The authority component is preceded by a double slash ("//") and is followed by a slash ("/"), question mark ("?"), or end-of-number ("#") character, or at the end of the URI.
permissions = [userinfo "@"]host[":"port]
the host
The host subcomponent of the authority is identified by an IP literal enclosed in square brackets. In many cases, the host syntax is simply used to create and deploy existing registries in DNS, thereby obtaining a globally unique name without the cost of deploying another registry.
host=IP field/IPv4address/reg-name
IP field = "["(IPv6Address/IPvFuture)"]"
IPvFuture="v"1*HEXDIG"."1*(unreserved/sub-separator/":")
Inquire
The query component contains non-hierarchical data, as well as data in the path component that identifies resources within the scope of the URI scheme and naming authority.
Query components are represented by question mark ("?") characters and terminated by number sign ("#") characters.
query=*(pchar/"/"/"?")
usage
When applications refer to a URI, they do not always use the full referencing form defined by the "URI" syntax rules. Conserving space and taking advantage of hierarchical locality, many Internet protocol element and media type formats allow abbreviated URIs, while others restrict the syntax to specific forms of URIs.
Build the base URI
In addition to fragment-only references, base URIs are known to be required. The resolver must establish a base URI. The base URI must conform to the syntax rules of <absolute-URI>.
A base URI can be established in one of four ways
Base URI embedded in content
Encapsulates the base URI of the entity
The URI used to retrieve the entity
Default base URI (depends on application)
Normalize and Compare
The most common operations on URIs are simple comparisons: determining whether two URIs access their respective resources equivalently without using URIs. Extensive normalization is usually done before comparing URIs. URI comparisons are performed for some specific purposes.
equivalence
Because URIs exist to identify resources, they are considered equivalent when they identify the same resource. However, this definition of equivalence is not of much practical use, since there is no way to compare two resources unless one has full knowledge or control over them.

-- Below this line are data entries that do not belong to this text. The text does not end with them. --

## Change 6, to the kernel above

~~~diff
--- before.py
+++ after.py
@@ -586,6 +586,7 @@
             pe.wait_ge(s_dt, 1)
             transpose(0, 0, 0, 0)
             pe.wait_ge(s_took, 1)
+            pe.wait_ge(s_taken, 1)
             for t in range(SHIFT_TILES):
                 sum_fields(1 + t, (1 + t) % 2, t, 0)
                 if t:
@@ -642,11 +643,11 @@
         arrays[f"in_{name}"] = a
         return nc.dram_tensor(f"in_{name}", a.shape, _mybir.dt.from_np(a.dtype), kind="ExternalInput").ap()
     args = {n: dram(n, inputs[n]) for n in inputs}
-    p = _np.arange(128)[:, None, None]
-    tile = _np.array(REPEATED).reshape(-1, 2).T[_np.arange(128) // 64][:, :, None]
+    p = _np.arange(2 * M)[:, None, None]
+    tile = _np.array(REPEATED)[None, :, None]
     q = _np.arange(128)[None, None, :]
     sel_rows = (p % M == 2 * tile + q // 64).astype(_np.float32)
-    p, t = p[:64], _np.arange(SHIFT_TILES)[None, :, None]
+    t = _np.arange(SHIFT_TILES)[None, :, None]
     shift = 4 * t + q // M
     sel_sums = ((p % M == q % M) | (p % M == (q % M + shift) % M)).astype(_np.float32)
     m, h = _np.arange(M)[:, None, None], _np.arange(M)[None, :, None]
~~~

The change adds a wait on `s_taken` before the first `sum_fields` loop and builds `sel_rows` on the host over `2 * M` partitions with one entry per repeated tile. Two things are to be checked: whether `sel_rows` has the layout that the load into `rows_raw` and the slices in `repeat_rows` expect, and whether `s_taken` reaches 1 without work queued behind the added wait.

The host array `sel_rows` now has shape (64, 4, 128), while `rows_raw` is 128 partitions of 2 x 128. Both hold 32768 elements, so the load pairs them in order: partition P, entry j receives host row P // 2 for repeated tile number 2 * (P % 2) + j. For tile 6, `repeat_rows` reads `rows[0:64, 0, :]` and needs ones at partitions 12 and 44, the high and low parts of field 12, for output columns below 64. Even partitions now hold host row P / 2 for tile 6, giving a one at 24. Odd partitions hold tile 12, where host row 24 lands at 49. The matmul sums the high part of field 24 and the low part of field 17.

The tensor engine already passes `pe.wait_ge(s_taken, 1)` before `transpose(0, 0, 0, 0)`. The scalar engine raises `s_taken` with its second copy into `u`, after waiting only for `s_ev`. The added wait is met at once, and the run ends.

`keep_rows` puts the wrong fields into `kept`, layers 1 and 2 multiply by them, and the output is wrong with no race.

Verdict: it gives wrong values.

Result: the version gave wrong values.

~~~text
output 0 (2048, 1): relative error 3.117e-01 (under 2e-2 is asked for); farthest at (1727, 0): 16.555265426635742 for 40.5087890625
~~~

Even if two URIs can be determined to be equivalent, URI comparison is not sufficient to determine that the two URIs identify different resources.
Syntax-based normalization
Syntax-based normalization includes the following techniques case normalization, percent-encoded normalization, and dot segment removal.
Safety Precautions
URIs by themselves do not pose a security threat. But URIs are often used to provide a compact set of instructions to access
For web resources, care must be taken to correctly interpret the data in the URI to prevent that data from being accessed accidentally, and to avoid including data text that should not be made public.
Sensitive information
URI producers should not provide passwords containing usernames or intended to be kept secret. URIs are often displayed by browsers, stored in plaintext bookmarks, and by user agent history and intermediary applications (proxy).
semantic attack
Because the userinfo subcomponent is rarely used, hosts appearing in the authority component can be used to construct a URI that misleads the user to trust, e.g.
ftp://cnn.example.com&[email protected]/top_story.htm
May cause users to assume the host is 'cnn.example.com' when it is actually '10.0.0.1'. A misleading URI can be an attack on the user, which attacks the user's preconceived notions. Regarding the software itself, such attacks can be avoided by differentiating between the individual components of the URI.